In contrast to ADIPOQ, higher GAS5 methylation was associated with poorer OS, DSS, and RFS. Observations from previous studies indicate that CpG methylation in the promoter region of the GAS5 gene is increased in TNBC tissues and cell lines. At the same time, GAS5 expression is suppressed in these tumor cells. Interestingly, we also observed that higher GAS5 expression was linked to shorter DSS, DFI, and RFS, even though hypermethylation of GAS5 is typically expected to silence its expression, not increase it. This observation is inconsistent with previous data that demonstrated the tumor-suppressive function of GAS5. According to the UCSC Human Genome Browser (GRCh38/hg38; accessed in March 2023) [], the GAS5 gene is located on human chromosome 1q25.1 (chr1:173, 858, 997–173, 867, 989), and a CpG island has been identified immediately upstream of the GAS5 gene (chr1:173, 868, 035–173, 868, 779) []. The sequence analyzed in our study (chr1:173, 868, 568–173, 868, 695) is located within this CpG island. The lack of methylation observed in this region may result from the fact that CpG islands within promoter regions often exhibit heterogeneous methylation pattern-different parts of the same island can vary in the degree of CpG methylation. Moreover, the MSP (methylation-specific PCR) technique is locus-specific, meaning that it detects methylation only at CpG sites covered by the primers. Even slight shifts in primer location compared with other studies [,] may lead to the analysis of distinct fragments of the CpG island and, consequently, to apparently divergent results.
In summary, the differences between our results and those reported by other authors most likely arise from variations in the position of the analyzed amplicons within the CpG island or from methodological differences in methylation detection. It should also be emphasized that the absence of methylation in the examined fragment does not exclude the tumor-suppressive role of GAS5, since its expression may also be regulated through methylation of other promoter regions or through alternative epigenetic mechanisms (e.g., histone modifications or microRNA-mediated regulation).
Through epigenetic and other regulatory mechanisms, GAS5 has been shown to enhance drug sensitivity, improve prognosis, and promote apoptosis in breast cancer []. This paradoxical observation suggests that the role of GAS5 may be more complex than previously understood, potentially involving isoform-specific effects or context-dependent functions that warrant further investigation.

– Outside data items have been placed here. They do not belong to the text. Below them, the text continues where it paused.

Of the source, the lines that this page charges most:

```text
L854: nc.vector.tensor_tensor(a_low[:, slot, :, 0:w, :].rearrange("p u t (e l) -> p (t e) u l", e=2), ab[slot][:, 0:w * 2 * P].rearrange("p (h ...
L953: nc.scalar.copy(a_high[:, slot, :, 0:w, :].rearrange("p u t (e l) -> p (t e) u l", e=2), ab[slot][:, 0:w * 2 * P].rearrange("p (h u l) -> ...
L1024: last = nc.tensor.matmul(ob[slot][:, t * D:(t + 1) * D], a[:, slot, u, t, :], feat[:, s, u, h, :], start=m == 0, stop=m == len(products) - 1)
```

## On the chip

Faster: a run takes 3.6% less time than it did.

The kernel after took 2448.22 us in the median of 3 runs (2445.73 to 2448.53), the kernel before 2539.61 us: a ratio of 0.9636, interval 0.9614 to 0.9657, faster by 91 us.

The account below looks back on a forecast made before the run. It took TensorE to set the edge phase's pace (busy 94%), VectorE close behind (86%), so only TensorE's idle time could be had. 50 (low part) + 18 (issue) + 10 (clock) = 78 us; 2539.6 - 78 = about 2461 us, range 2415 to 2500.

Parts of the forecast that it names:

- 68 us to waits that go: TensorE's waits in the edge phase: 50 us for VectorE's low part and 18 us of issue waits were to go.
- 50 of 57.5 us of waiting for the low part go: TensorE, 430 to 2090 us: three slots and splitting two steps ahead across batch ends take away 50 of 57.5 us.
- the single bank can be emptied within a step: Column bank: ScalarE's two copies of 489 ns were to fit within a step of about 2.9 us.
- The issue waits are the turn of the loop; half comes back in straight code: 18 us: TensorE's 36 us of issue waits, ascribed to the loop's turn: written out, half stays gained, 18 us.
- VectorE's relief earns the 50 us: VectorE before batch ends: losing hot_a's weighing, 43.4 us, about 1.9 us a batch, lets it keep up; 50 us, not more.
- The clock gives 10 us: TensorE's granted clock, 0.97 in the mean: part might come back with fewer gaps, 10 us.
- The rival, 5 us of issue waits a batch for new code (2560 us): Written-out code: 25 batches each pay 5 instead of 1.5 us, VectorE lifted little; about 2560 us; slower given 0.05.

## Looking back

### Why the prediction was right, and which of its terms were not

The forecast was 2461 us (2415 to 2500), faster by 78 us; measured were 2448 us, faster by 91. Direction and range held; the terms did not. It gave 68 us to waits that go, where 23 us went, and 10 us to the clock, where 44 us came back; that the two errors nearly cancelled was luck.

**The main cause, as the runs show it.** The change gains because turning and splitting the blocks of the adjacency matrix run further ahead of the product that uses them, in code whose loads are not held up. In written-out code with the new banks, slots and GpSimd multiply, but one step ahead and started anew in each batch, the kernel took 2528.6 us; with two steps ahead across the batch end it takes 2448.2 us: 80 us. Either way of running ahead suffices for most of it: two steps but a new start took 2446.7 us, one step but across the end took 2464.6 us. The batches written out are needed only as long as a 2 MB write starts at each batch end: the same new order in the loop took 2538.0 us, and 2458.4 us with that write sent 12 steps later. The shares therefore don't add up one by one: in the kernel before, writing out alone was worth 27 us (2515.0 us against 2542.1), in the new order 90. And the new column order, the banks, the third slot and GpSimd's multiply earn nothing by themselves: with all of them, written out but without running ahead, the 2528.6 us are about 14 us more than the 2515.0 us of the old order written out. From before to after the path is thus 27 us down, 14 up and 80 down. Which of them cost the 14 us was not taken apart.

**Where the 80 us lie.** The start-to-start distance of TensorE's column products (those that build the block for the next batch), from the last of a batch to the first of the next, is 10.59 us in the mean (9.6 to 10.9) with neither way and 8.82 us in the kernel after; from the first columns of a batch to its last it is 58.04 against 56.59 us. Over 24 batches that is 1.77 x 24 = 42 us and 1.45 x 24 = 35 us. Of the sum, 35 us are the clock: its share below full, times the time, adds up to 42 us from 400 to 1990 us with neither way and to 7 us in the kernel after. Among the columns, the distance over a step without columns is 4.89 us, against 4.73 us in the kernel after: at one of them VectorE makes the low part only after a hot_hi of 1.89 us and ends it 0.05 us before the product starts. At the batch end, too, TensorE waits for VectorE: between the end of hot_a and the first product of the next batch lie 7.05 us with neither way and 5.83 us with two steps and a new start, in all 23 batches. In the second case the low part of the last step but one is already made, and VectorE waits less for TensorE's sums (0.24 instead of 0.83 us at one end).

GATA4 and YAP1 methylation showed more limited but still significant associations with survival outcomes. In our bioinformatics analysis, higher GATA4 methylation was associated with longer PFI, which contrasts with findings from other studies reporting that GATA4 suppresses cell proliferation, invasion, and migration, while promoting apoptosis and senescence in breast cancer cells which lacks hormone receptors and HER2, GATA4 may interact with different transcriptional networks, possibly resulting in context-dependent effects, including pro-tumor functions when overexpressed [,].
On the other hand, YAP1 methylation was associated with more prolonged RFS but shorter OS, indicating a complex and context-dependent role in TNBC biology. YAP1 functions in both tumor suppression and promotion depending on the cellular environment, co-regulators, and stage of disease [,]. These results highlight the need to dissect the isoform-specific, spatial, and temporal regulation of YAP1 in TNBC progression.
The in silico results demonstrate the power of bioinformatic analysis in identifying potential biomarkers and uncovering molecular pathways relevant to TNBC. However, it is essential to acknowledge the limitations of our study group, which was small and may not fully capture the heterogeneity of TNBC.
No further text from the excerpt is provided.